Data Preservation and Migration

TalkBank

Data Preservation

TalkBank has a preservation policy based on backups in CMU Cloud and longterm preservation by the University.
Transcript data is backed up through github.com repositories. The git repositories are stored both in several local machines from which commits are managed and in a master repository on a server in the CMU Cloud facility running Ubuntu Linux. The TalkBankDB facility also stores time-stamped versions of the database.
Media data are on a local machine with four 5TB local disks, along with backup disks for each local disk. Whenever new data are ingested, the sync-all.sh script sends copies of new materials to synchronize with a master copy in the CMU Cloud Plus facility.
Media data can be recovered from either the local backups or the CMU Cloud Plus backups.
In addition to transcript and media data, we include a variety of documentation files inside the transcript databases. These include Excel .xlsx files, Word .docx files, Adobe PDF files, and various image files.
Transcript and documentation data can be recovered from the git repositories.
Risk management is based on trying to minimize the possibility of either complete data loss through disk failure or hacking or partial data loss through system error. The former is addressed through keeping multiple image copies and the latter through running of ChronoSync comparison between image copies and the current archive.
One image copy is kept offsite, one in another University building, and one in another part of Baker Hall. All are under lock and key.
Because the storage media are hard drives, deterioration means disk failure. If one drive fails, we can restore the data from one of the three remaining complete copies or from CMU Campus Cloud. Because these local drives are only accessed during the copying process, they do not have much wear and tear and they never fail. The chances of all four data storage methods failing at once are extremely low, barring catastrophes impacting the entire city of Pittsburgh. In that case, copies of much of the data would still be preserved in Nijmegen and throughout European CLARIN centers. In the event of a fullscale nuclear war, involving several continents, it is possible that all of the data would be lost.

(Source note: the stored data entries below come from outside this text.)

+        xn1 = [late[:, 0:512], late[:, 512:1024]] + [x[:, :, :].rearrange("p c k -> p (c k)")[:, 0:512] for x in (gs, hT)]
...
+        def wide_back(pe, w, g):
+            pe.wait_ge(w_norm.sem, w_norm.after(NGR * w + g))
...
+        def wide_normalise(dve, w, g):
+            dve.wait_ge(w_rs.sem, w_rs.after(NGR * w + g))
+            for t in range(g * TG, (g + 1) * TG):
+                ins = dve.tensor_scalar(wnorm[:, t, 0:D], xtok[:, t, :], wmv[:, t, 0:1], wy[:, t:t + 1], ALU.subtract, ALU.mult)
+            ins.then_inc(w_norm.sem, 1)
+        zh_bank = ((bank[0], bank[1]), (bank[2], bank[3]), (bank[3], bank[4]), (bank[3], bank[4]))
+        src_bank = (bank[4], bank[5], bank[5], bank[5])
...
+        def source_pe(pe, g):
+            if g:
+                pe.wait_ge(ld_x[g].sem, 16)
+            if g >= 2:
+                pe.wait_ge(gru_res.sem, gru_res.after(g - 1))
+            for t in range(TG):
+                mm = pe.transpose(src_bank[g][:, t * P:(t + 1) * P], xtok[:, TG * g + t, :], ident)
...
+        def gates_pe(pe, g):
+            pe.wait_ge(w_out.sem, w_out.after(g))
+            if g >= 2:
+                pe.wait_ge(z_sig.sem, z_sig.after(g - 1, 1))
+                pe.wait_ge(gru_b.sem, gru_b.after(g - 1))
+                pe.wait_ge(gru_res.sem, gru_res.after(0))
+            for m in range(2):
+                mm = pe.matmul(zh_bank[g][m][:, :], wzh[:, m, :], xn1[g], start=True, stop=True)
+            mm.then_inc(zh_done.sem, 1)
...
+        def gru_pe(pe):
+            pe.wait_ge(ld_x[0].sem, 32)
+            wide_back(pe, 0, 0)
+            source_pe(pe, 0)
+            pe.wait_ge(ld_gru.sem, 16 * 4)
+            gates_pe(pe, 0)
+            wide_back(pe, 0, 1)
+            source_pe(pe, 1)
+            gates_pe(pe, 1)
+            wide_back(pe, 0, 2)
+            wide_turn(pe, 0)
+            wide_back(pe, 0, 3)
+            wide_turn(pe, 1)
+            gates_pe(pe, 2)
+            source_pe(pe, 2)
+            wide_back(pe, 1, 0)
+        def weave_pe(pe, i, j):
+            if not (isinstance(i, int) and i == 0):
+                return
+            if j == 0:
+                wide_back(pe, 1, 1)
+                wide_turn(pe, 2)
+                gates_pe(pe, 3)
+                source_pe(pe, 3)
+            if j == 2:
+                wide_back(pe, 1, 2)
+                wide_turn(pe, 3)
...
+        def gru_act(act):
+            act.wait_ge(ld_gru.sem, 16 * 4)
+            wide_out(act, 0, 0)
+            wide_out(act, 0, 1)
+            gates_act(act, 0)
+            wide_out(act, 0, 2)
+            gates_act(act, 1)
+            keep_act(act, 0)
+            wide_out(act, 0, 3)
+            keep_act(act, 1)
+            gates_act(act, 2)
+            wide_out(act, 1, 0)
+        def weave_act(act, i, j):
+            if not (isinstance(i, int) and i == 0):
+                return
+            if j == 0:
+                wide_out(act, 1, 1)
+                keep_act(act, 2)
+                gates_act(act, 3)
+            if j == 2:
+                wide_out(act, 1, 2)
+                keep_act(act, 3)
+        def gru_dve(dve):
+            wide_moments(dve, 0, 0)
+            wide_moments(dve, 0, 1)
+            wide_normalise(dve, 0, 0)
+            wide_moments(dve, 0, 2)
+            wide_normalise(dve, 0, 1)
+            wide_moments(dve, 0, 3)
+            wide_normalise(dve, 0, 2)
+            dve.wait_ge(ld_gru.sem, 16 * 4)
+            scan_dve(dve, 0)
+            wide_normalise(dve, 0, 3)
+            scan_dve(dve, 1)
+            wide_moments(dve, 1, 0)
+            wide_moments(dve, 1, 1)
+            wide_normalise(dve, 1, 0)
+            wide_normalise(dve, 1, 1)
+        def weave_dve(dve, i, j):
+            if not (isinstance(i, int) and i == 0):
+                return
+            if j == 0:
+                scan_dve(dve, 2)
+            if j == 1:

Data Migration and Compatibility

Our basic file format relies on text-only Unicode files. We expect only minor changes in this format over time. However, the CHAT coding system occasionally undergoes changes. To guarantee preservation of the data on this level, we use the Chatter program to make sure that the XML version of the CHAT files can be roundtripped from CHAT to XML and back without changes. Obsolescence of media files is a more difficult problem. For audio, we maintain both MP3 and WAV formats, in hope that the latter could be converted without loss to any new popular formats. However, some corpora come with only MP3 files. For video, we have stored raw video for some corpora, but for others we only have resources to store compressed versions. For those we focus on making sure that everything is in .H264 format.
The transcript files will be usable in their current format as long as computers can read text files and Unicode. We have developed programs that convert when necessary to six other current file formats, but we rely on CHAT format as the current standard in the field.

Responses to Core Trust Seal (CTS) queries

Does the repository have a documented approach to preservation? Response: Yes, it is given on this web page.
Is the level of responsibility for the preservation of each item understood? How is this defined? Response: We assume responsibility for preservation of all items in TalkBank, including transcripts, media, and documentation files.
Are plans related to future migrations or similar measures to address the threat of obsolescence in place? Response: We do not think that .txt or .wav files will become obsolescent. If the MP4 video format becomes obsolescent, we will convert it to a new format. We did that in previous decades for .mov, .avi, and .mpeg video formats.
Does the contract between depositor and repository provide for all actions necessary to meet the responsibilities? Response: We assume responsibility for preservation and migration.
Is the transfer of custody and responsibility handover clear to the depositor and repository? Response: Yes, it is clear. If a depositor wishes to remove data, we can de-accession it.
Does the repository have the rights to copy, transform, and store the items, as well as provide access to them? Response: Yes, this is a fundamental requirement for keeping the TalkBank databases in the best possible condition. Earlier versions of transcripts or the whole database can be retrieved from TalkBankDB.
Are actions relevant to preservation specified in documentation, including custody transfer, submission information standards, and archival information standards? Response: Yes, the standards are documented in the CHAT manual. Contribution procedures are documented at https://talkbank.org/share/contributing.html
Are there measures to ensure these actions are taken? Response: Yes, our curation software requires that all standards be met.